We must also add that there is no other data on this subject in the world literature. Sorry, the way of writing the text does not coincide with the text quoted by the reviewer. We cannot delete this part of the work as it will spoil the entire layout of the work and that part of the work which is the theme of the article will be lost.
5. The authors review a rapidly developing theme, but there are very few new references. Updating the references, for example 18, 38-46, 96, will improve the work.

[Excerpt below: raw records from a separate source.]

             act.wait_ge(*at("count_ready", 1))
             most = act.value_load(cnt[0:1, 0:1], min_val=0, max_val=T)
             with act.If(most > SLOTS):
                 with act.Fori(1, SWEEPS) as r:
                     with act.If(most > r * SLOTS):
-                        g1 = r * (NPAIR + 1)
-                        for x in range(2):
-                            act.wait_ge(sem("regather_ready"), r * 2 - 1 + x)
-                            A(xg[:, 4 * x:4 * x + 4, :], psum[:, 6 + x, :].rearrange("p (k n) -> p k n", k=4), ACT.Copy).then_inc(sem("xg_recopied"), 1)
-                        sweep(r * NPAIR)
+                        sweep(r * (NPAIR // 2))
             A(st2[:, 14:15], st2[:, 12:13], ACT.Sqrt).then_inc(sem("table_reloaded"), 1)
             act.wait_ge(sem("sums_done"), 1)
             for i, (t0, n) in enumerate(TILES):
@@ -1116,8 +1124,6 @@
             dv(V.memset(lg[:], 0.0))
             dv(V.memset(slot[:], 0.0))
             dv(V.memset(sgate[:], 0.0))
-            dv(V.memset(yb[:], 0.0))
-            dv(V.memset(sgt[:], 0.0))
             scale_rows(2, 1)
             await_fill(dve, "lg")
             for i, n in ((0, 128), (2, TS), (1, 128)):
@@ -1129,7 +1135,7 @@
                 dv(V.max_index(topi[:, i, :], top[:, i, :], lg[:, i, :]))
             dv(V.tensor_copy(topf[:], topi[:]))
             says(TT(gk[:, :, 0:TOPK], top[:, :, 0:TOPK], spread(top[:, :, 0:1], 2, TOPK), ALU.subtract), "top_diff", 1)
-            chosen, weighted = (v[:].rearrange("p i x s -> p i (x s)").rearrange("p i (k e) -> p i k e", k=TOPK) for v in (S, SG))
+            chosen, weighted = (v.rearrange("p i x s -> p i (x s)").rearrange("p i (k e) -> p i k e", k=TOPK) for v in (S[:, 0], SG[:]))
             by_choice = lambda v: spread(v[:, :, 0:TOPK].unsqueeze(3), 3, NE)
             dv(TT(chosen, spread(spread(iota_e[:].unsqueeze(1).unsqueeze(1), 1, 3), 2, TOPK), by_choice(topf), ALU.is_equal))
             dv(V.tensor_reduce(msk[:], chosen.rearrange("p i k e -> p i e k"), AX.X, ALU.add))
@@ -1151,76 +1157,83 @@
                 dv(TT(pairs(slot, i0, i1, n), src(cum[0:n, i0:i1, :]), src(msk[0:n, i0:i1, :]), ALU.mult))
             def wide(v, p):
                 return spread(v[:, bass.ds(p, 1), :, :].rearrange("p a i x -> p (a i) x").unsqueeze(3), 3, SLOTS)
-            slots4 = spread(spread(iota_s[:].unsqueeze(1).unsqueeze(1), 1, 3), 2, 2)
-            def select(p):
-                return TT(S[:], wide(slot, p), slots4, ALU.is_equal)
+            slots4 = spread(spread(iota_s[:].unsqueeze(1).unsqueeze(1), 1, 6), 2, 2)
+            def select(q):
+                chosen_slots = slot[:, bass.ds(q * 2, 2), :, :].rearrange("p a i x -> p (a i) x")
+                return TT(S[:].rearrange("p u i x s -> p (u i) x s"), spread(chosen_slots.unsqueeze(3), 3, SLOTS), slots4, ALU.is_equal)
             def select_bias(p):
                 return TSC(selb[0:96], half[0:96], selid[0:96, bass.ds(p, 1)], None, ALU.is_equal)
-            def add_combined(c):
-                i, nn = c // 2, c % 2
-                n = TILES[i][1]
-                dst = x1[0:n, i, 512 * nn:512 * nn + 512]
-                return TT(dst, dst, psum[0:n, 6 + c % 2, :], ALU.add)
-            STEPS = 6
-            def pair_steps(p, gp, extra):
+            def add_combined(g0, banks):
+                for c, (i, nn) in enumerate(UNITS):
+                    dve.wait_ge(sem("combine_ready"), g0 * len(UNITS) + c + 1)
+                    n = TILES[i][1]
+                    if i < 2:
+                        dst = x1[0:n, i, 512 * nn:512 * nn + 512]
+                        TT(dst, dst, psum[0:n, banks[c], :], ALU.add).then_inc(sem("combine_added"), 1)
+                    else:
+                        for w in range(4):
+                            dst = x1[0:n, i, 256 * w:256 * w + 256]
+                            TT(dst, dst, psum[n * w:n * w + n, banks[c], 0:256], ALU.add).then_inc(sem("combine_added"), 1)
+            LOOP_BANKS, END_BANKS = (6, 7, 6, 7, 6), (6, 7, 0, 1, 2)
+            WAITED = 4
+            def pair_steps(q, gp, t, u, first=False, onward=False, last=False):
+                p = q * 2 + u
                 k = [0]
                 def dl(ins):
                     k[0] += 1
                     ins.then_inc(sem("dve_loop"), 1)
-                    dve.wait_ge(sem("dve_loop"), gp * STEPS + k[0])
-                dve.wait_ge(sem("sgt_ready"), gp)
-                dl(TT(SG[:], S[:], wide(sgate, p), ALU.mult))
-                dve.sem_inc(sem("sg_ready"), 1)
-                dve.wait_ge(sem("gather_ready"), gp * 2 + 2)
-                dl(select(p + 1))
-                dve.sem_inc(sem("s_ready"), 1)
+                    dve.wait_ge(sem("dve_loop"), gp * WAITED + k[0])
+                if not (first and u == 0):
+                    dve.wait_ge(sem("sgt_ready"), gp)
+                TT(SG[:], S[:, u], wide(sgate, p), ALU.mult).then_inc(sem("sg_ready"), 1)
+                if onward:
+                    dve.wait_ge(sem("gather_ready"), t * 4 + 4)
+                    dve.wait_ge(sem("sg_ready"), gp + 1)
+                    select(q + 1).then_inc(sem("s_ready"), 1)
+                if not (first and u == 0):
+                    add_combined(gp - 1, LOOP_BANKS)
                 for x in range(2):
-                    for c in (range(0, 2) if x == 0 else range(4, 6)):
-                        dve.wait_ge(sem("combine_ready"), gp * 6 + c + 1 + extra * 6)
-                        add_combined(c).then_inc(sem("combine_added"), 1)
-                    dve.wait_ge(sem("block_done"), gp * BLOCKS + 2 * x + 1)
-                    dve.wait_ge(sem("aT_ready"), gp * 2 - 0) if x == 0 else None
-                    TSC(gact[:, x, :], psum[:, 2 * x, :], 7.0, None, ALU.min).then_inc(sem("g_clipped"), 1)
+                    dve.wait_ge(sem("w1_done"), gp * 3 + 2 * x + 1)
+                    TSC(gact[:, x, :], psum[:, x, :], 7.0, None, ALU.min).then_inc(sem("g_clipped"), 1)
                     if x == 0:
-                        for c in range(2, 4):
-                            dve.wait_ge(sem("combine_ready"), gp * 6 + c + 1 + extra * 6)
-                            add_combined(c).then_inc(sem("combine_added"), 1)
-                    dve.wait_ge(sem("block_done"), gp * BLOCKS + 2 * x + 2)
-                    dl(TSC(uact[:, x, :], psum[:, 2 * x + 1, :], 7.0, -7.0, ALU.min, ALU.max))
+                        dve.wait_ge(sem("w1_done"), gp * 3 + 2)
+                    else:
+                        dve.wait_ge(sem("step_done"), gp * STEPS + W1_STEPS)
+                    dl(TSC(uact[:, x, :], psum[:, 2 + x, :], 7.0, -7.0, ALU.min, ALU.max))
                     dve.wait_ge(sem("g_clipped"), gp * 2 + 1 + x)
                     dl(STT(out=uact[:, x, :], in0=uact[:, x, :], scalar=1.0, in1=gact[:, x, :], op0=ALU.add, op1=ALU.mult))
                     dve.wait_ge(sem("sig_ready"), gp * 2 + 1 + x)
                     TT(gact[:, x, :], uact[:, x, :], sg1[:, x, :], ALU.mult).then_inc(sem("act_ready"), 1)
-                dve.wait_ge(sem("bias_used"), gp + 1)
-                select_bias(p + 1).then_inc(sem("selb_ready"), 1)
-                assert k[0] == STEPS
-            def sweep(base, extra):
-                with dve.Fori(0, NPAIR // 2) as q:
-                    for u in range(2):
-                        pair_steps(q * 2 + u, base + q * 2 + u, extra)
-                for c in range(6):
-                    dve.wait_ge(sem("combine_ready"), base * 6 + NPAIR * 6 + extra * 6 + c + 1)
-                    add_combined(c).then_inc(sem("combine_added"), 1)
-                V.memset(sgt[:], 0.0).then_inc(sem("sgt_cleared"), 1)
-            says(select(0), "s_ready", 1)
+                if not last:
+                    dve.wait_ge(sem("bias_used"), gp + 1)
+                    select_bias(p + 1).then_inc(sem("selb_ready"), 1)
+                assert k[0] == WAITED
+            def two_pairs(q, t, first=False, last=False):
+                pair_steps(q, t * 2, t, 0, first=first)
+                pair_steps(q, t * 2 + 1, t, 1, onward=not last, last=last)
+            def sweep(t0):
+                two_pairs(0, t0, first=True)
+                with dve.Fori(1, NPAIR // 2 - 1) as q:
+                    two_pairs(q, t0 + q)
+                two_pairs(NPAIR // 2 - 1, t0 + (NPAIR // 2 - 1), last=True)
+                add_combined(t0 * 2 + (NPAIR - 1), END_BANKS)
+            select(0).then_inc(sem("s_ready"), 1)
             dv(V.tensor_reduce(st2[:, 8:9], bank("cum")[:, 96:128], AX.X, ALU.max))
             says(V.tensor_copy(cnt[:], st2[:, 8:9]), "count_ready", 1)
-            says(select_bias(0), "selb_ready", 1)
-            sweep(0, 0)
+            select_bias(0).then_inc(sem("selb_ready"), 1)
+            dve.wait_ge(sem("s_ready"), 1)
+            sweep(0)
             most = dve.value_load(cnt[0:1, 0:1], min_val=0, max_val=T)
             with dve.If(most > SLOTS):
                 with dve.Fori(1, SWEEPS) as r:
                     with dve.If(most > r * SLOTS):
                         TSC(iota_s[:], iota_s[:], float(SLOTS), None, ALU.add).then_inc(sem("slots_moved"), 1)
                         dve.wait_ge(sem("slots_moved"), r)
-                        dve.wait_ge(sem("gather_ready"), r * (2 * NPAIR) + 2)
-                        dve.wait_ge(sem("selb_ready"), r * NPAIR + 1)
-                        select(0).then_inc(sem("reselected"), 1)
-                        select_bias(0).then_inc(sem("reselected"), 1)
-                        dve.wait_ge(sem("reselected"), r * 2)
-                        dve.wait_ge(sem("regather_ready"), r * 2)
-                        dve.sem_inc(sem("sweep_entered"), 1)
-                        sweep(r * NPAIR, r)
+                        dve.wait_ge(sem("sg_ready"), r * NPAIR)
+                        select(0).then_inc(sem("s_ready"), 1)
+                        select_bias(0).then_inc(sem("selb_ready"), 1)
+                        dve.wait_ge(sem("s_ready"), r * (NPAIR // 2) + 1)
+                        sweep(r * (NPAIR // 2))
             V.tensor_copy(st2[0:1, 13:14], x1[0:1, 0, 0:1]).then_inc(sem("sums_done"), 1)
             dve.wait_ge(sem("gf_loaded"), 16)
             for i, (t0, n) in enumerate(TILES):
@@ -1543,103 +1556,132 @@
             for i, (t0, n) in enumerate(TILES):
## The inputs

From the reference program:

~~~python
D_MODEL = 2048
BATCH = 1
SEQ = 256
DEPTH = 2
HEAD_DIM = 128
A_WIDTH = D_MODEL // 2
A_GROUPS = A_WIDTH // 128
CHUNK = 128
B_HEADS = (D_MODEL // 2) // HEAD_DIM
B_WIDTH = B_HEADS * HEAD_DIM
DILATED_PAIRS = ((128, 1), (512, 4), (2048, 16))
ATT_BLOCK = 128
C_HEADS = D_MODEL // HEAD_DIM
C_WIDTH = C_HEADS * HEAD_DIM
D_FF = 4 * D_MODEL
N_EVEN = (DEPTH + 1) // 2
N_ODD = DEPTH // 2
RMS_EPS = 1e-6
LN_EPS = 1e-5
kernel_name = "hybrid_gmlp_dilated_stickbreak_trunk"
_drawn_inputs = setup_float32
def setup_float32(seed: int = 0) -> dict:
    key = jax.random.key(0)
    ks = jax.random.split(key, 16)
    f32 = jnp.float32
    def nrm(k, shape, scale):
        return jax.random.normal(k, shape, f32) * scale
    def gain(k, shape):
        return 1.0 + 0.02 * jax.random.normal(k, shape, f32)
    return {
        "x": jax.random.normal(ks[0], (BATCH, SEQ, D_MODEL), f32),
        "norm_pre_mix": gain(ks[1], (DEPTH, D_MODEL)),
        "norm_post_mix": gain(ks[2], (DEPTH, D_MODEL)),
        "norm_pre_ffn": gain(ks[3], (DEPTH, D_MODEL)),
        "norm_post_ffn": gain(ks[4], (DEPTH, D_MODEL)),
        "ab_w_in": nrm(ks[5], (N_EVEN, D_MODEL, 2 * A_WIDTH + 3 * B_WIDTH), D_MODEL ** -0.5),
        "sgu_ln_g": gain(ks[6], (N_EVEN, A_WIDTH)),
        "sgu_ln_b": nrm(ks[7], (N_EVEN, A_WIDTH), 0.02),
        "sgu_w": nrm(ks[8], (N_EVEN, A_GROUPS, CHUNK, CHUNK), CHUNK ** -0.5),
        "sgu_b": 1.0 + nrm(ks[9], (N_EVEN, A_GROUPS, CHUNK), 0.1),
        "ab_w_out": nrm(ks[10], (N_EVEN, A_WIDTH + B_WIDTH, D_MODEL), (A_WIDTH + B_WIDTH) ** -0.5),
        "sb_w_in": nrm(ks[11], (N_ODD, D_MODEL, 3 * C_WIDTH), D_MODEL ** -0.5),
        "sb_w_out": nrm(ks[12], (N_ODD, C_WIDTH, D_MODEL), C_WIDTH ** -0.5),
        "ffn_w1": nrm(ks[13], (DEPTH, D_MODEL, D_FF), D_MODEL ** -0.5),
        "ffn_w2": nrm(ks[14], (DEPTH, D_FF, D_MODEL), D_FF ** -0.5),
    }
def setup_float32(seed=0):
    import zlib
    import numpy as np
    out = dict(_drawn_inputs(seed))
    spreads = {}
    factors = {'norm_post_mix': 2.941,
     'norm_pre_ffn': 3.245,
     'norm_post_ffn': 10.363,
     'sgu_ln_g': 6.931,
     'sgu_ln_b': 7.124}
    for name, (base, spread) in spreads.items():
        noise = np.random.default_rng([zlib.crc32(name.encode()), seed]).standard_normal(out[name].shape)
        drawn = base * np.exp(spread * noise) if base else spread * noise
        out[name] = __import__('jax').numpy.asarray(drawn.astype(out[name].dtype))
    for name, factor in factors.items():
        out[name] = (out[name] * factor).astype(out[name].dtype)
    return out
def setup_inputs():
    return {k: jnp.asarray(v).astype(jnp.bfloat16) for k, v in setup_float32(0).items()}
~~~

The presented works are important and there are no other studies on this subject in the literature apart from the added items 1 and 2 of the literature.
Minor points:
1. Line 102. Post-ischemic tau protein gene modification in brain. The term modification in the Section 2 is not applicable, since the text talks about changes in expression of the tau protein gene, and not about its modification. Please replace with a more appropriate term, e.g. expression.
Done.
2. Line 254. Please decrypt DAB in the text.
Done.
3. Line 254. Please decrypt ROS in the text.
Done.
Round 2
Reviewer 2 Report
The comments have been fully eliminated, there are no new comments to the submitted work.
Author Response
We have done the editor's recommendations. Thanks for improving recommendations.